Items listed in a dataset
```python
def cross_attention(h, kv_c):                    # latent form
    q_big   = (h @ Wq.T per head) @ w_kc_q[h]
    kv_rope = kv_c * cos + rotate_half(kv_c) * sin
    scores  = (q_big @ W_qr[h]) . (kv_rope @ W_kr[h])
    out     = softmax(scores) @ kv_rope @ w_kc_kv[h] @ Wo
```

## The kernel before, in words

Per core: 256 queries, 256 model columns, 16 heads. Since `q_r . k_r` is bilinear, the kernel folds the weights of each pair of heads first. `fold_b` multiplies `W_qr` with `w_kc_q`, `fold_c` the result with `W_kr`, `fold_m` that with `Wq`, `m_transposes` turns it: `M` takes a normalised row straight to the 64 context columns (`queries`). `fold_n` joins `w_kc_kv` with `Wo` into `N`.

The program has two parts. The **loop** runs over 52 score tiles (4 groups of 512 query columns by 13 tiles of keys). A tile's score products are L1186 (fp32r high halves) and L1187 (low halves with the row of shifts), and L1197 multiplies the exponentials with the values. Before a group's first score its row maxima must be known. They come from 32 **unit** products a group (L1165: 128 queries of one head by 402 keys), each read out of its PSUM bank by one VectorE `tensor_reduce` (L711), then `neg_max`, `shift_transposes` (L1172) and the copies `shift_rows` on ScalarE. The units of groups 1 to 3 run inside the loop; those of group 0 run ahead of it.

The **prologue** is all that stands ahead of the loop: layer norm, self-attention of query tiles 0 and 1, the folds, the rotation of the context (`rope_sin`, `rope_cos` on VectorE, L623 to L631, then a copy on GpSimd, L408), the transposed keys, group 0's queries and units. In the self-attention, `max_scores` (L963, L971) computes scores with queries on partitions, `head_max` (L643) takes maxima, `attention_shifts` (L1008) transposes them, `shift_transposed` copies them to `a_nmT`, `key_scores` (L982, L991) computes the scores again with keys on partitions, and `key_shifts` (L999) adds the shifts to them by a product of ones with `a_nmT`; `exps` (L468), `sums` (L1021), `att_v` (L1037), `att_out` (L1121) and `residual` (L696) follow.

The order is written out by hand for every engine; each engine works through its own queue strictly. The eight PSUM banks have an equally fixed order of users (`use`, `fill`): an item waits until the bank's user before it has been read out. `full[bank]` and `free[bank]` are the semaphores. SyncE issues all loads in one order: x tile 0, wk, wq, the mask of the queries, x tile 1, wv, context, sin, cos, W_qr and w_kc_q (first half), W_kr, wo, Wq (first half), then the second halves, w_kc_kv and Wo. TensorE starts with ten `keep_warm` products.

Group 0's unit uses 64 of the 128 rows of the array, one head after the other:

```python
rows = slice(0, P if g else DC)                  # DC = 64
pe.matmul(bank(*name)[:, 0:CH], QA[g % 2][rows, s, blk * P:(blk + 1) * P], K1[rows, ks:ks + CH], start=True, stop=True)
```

* How to complete this task
State how many lines in the entries above hold the word "multiplies", with no further text.

* Completed exercise
2